Latest Social Engineering Posts

Protect Against Shoulder Surfing


Lookout For Shoulder Surfing When Entering Sensitive Data.

As opposed to the majority of articles on this blog relating to company manipulation and exploitation, this Is based and viewed from a "defensive standpoint" namely you, as the social engineer, having the knowledge and skill set on how to protect against a very clever tactic used by many SE'ers named "shoulder surfing". Unlike traditional attack vectors that predominantly happen remotely, such as obtaining a victim's full name and date of birth over the phone by pretending to be a customer service agent from his credit card provider, shoulder surfing Is performed In a physical environment- either targeting someone you know, or anyone at random. So what exactly Is this, and how does It work? Well, I'm glad you've asked!

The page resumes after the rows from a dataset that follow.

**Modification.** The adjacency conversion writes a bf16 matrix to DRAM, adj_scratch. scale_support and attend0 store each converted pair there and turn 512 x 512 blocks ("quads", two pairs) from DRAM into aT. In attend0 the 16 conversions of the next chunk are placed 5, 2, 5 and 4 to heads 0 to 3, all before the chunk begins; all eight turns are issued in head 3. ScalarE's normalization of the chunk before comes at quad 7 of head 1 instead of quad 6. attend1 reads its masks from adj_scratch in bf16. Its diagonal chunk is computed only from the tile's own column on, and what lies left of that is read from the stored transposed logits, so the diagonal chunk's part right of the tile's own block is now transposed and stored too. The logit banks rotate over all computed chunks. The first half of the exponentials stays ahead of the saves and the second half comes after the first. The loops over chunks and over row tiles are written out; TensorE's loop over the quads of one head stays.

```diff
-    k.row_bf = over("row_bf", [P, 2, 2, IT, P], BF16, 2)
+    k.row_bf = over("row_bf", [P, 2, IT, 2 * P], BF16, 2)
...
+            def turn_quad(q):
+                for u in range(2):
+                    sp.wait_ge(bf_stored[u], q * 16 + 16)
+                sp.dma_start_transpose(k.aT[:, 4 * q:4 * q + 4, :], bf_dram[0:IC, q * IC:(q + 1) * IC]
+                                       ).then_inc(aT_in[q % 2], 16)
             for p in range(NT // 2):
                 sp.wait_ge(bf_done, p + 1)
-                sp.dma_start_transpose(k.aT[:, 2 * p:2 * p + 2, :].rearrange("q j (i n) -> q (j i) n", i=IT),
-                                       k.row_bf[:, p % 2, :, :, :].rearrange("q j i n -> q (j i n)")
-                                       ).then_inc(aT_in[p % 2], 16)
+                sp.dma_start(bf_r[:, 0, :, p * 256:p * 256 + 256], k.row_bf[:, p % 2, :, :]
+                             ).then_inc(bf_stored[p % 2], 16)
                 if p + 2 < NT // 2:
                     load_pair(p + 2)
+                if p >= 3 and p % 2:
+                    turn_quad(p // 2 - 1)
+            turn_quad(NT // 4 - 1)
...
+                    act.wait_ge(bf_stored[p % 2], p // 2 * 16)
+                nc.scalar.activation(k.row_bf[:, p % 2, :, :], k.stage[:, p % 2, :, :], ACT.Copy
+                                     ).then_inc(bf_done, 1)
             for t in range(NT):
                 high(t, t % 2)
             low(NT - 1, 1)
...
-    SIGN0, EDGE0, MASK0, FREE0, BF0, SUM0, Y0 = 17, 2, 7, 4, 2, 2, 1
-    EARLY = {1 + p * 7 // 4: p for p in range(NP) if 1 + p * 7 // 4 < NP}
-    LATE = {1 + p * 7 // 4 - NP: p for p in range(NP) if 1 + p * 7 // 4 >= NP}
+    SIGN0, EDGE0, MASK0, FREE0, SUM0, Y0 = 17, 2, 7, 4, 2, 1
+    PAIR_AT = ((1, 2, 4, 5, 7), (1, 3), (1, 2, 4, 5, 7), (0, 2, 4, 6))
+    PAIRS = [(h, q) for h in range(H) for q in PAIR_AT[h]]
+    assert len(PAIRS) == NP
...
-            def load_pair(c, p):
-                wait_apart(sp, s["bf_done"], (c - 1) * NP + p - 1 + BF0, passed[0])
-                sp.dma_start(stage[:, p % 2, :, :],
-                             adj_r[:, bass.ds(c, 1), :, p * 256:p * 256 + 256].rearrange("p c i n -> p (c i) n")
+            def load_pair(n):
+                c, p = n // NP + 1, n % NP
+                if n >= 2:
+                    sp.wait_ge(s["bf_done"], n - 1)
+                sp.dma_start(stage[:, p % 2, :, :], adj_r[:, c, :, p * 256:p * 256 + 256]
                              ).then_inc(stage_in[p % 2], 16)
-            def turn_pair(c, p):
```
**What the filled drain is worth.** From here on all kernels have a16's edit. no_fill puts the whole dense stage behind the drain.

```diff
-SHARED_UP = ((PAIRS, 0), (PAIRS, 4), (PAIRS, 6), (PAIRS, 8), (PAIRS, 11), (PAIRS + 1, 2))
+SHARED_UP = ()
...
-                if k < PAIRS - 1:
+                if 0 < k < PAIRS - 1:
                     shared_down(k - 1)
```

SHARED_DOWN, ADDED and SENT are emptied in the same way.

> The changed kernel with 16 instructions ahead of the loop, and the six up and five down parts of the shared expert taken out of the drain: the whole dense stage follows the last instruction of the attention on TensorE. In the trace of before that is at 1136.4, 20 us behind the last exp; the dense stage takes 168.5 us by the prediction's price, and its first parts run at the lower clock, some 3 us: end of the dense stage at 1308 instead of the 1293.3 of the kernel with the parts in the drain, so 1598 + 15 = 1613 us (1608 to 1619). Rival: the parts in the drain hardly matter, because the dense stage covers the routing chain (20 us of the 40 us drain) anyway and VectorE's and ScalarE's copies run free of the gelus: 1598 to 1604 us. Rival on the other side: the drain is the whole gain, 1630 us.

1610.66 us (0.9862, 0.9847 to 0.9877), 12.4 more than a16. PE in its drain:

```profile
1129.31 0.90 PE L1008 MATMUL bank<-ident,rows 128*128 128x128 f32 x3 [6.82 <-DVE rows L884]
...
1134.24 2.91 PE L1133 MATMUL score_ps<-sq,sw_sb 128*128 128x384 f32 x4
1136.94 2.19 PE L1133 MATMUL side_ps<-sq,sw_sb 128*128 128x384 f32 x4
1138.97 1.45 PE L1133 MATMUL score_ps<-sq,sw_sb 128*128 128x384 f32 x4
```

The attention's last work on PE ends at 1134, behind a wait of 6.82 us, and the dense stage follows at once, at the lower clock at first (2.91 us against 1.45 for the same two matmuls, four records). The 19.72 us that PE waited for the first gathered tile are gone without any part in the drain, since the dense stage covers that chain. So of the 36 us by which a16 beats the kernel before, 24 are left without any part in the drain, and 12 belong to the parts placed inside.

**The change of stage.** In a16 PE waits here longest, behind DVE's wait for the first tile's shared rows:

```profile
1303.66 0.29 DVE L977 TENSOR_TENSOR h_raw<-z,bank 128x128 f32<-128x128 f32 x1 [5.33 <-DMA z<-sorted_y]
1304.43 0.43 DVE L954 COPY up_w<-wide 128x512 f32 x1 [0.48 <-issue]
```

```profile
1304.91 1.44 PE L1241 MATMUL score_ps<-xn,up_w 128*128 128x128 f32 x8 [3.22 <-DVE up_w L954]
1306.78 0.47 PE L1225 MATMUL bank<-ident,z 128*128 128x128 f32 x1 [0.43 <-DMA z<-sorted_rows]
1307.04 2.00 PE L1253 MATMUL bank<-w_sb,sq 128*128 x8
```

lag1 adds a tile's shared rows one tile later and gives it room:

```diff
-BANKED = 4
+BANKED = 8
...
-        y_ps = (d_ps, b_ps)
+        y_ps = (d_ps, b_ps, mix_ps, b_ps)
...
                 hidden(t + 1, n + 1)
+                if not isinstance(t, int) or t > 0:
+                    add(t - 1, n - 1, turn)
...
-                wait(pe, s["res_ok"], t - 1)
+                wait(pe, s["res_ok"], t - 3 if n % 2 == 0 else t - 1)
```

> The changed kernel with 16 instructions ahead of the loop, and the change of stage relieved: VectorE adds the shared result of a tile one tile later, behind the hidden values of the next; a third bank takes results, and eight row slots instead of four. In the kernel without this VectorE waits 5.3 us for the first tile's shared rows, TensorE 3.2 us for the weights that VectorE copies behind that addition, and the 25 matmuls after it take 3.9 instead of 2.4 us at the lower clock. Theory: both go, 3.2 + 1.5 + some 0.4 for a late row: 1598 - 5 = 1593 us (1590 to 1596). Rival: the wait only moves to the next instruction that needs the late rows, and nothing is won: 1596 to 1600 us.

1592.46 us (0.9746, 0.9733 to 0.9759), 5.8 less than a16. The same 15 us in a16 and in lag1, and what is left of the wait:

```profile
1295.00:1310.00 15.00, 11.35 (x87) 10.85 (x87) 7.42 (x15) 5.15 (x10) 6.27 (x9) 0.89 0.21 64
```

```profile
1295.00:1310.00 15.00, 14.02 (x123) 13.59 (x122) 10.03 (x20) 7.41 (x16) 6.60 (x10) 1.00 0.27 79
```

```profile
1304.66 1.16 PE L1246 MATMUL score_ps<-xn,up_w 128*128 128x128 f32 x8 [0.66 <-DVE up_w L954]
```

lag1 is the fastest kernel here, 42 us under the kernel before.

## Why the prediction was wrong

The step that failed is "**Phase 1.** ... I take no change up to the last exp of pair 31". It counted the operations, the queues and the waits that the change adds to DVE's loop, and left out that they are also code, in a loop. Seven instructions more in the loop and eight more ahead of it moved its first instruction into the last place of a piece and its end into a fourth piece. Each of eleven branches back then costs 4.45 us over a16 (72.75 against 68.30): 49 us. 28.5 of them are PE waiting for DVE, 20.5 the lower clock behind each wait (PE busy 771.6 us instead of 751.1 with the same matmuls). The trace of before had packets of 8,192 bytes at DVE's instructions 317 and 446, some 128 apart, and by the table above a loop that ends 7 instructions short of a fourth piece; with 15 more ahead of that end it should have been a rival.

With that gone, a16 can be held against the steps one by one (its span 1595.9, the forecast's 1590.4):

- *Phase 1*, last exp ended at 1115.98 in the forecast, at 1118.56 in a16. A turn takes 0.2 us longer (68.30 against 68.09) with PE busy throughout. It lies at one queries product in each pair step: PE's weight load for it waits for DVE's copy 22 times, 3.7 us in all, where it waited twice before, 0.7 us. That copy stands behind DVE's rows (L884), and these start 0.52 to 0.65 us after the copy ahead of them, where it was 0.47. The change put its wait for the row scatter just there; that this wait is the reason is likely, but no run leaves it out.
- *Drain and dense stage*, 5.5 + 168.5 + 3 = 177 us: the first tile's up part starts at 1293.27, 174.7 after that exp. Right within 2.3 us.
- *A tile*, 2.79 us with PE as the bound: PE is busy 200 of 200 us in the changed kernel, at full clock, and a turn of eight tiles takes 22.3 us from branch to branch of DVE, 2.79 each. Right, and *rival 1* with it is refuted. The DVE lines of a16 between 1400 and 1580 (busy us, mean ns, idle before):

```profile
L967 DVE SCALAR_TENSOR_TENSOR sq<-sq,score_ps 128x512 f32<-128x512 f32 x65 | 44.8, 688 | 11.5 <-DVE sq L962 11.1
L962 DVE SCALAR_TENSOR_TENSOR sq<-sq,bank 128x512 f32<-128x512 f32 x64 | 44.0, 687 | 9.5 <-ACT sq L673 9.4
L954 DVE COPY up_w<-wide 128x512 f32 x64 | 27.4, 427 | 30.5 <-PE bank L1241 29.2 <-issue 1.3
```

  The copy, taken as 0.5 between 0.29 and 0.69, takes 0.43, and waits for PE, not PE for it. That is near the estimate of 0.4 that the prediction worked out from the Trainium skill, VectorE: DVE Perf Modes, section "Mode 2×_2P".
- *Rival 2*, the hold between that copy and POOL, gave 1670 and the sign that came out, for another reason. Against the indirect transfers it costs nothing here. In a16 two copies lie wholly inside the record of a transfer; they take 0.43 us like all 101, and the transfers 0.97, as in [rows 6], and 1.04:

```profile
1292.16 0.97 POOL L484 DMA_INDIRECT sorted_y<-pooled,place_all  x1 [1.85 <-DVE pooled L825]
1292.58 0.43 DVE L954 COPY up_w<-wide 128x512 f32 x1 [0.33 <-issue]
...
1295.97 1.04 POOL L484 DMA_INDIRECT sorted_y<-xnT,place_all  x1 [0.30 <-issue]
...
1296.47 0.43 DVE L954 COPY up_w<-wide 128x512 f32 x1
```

I'll be more than happy to answer your question, as well as briefly explain preventative measures In a very easy to understand manner.

As Its name suggests, shoulder surfing Is used by social engineers to look over the shoulder of their victim, as they're entering/ typing their user credentials Into their computer or cell phone. The objective Is to memorize the details entered- such as usernames & passwords typed by the victim when logging Into their online account to the likes of Facebook, Twitter and any other platform that requires some form of authentication. As simple as It may sound, the SE'er does require a good set of skills to not only mentally capture the keys entered, but to also memorize each and every keystroke. To assist with this, as his target Is typing away, the social engineer will enter every detail Into his cell phone and save the results. Pretty clever, yes? I think so too. This can happen to anyone at anytime, even whilst you're punching In your password Into your PC at work- the cleaner standing behind you could be taking note!  

Thankfully, there are no tools Involved nor the need to purchase any expensive service to protect against shoulder surfing. The only thing that's required, Is "common sense and awareness" and to train yourself to make It a habit to be mindful with every move you make when keying In your sensitive Information. Simply put, be aware of your surroundings, by looking over your shoulder every time you authenticate via PINs, passwords and the like. Where possible, as you're entering your Info, keep your device as close as possible to your body, with the Intention of concealing the keystrokes typed. Also, be sure to not press the "password reveal button" In the Input field of the login form, but rather have It hidden behind the asterisks. In closing, remember to always look left to right and behind you, prior to hitting the keys on your device.